**Task to carry out:** Give the records below again, exactly as they appear.

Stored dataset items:
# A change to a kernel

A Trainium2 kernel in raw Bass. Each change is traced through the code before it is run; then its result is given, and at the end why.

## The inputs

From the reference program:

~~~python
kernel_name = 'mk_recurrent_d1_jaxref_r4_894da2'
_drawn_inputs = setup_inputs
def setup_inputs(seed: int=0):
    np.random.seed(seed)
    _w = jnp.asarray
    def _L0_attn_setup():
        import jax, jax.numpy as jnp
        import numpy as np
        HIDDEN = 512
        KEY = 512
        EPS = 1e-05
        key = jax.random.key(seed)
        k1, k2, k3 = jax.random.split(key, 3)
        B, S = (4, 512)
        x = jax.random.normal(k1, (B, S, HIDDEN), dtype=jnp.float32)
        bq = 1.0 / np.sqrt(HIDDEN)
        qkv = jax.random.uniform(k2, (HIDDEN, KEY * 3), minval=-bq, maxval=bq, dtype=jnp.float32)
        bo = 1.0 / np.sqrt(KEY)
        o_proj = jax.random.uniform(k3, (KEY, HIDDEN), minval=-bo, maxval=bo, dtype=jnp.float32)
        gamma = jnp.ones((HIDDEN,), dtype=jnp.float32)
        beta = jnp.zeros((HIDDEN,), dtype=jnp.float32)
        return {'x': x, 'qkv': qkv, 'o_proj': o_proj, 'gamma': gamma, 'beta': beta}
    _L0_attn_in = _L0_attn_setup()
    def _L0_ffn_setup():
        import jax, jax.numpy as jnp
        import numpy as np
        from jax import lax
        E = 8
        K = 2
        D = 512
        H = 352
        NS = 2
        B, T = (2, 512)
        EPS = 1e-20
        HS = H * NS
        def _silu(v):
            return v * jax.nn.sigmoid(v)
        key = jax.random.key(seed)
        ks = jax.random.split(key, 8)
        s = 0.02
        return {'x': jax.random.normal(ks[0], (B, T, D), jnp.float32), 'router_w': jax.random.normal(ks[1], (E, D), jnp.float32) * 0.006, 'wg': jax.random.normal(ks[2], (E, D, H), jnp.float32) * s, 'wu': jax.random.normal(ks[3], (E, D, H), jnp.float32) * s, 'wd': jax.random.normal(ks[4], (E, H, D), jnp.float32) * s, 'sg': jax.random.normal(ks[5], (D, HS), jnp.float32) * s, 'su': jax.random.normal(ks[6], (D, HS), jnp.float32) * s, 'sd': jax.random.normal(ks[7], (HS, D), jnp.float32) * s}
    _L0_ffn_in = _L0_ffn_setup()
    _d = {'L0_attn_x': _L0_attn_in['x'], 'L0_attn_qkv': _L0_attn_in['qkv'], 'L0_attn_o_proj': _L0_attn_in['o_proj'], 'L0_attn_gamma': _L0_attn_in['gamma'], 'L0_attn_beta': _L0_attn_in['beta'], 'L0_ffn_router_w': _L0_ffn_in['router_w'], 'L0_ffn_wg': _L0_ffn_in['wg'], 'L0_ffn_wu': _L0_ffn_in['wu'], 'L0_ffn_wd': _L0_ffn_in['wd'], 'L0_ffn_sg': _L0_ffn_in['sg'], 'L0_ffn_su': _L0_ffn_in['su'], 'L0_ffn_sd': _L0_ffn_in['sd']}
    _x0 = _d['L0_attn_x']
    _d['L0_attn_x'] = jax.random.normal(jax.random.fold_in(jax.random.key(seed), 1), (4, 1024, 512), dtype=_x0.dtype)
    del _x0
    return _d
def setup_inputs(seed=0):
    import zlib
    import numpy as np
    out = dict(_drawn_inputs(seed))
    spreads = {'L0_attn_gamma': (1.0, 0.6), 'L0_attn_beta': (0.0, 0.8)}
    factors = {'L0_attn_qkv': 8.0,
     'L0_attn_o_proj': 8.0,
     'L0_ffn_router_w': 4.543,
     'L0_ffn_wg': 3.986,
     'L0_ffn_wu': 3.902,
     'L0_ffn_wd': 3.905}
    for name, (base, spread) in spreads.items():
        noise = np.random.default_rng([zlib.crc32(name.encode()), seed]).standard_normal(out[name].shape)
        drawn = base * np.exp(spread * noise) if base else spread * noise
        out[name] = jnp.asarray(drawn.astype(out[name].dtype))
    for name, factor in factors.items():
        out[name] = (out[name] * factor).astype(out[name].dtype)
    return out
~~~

**Expected output:**
# A change to a kernel

A Trainium2 kernel in raw Bass. Each change is traced through the code before it is run; then its result is given, and at the end why.

## The inputs

From the reference program:

~~~python
kernel_name = 'mk_recurrent_d1_jaxref_r4_894da2'
_drawn_inputs = setup_inputs
def setup_inputs(seed: int=0):
    np.random.seed(seed)
    _w = jnp.asarray
    def _L0_attn_setup():
        import jax, jax.numpy as jnp
        import numpy as np
        HIDDEN = 512
        KEY = 512
        EPS = 1e-05
        key = jax.random.key(seed)
        k1, k2, k3 = jax.random.split(key, 3)
        B, S = (4, 512)
        x = jax.random.normal(k1, (B, S, HIDDEN), dtype=jnp.float32)
        bq = 1.0 / np.sqrt(HIDDEN)
        qkv = jax.random.uniform(k2, (HIDDEN, KEY * 3), minval=-bq, maxval=bq, dtype=jnp.float32)
        bo = 1.0 / np.sqrt(KEY)
        o_proj = jax.random.uniform(k3, (KEY, HIDDEN), minval=-bo, maxval=bo, dtype=jnp.float32)
        gamma = jnp.ones((HIDDEN,), dtype=jnp.float32)
        beta = jnp.zeros((HIDDEN,), dtype=jnp.float32)
        return {'x': x, 'qkv': qkv, 'o_proj': o_proj, 'gamma': gamma, 'beta': beta}
    _L0_attn_in = _L0_attn_setup()
    def _L0_ffn_setup():
        import jax, jax.numpy as jnp
        import numpy as np
        from jax import lax
        E = 8
        K = 2
        D = 512
        H = 352
        NS = 2
        B, T = (2, 512)
        EPS = 1e-20
        HS = H * NS
        def _silu(v):
            return v * jax.nn.sigmoid(v)
        key = jax.random.key(seed)
        ks = jax.random.split(key, 8)
        s = 0.02
        return {'x': jax.random.normal(ks[0], (B, T, D), jnp.float32), 'router_w': jax.random.normal(ks[1], (E, D), jnp.float32) * 0.006, 'wg': jax.random.normal(ks[2], (E, D, H), jnp.float32) * s, 'wu': jax.random.normal(ks[3], (E, D, H), jnp.float32) * s, 'wd': jax.random.normal(ks[4], (E, H, D), jnp.float32) * s, 'sg': jax.random.normal(ks[5], (D, HS), jnp.float32) * s, 'su': jax.random.normal(ks[6], (D, HS), jnp.float32) * s, 'sd': jax.random.normal(ks[7], (HS, D), jnp.float32) * s}
    _L0_ffn_in = _L0_ffn_setup()
    _d = {'L0_attn_x': _L0_attn_in['x'], 'L0_attn_qkv': _L0_attn_in['qkv'], 'L0_attn_o_proj': _L0_attn_in['o_proj'], 'L0_attn_gamma': _L0_attn_in['gamma'], 'L0_attn_beta': _L0_attn_in['beta'], 'L0_ffn_router_w': _L0_ffn_in['router_w'], 'L0_ffn_wg': _L0_ffn_in['wg'], 'L0_ffn_wu': _L0_ffn_in['wu'], 'L0_ffn_wd': _L0_ffn_in['wd'], 'L0_ffn_sg': _L0_ffn_in['sg'], 'L0_ffn_su': _L0_ffn_in['su'], 'L0_ffn_sd': _L0_ffn_in['sd']}
    _x0 = _d['L0_attn_x']
    _d['L0_attn_x'] = jax.random.normal(jax.random.fold_in(jax.random.key(seed), 1), (4, 1024, 512), dtype=_x0.dtype)
    del _x0
    return _d
def setup_inputs(seed=0):
    import zlib
    import numpy as np
    out = dict(_drawn_inputs(seed))
    spreads = {'L0_attn_gamma': (1.0, 0.6), 'L0_attn_beta': (0.0, 0.8)}
    factors = {'L0_attn_qkv': 8.0,
     'L0_attn_o_proj': 8.0,
     'L0_ffn_router_w': 4.543,
     'L0_ffn_wg': 3.986,
     'L0_ffn_wu': 3.902,
     'L0_ffn_wd': 3.905}
    for name, (base, spread) in spreads.items():
        noise = np.random.default_rng([zlib.crc32(name.encode()), seed]).standard_normal(out[name].shape)
        drawn = base * np.exp(spread * noise) if base else spread * noise
        out[name] = jnp.asarray(drawn.astype(out[name].dtype))
    for name, factor in factors.items():
        out[name] = (out[name] * factor).astype(out[name].dtype)
    return out
~~~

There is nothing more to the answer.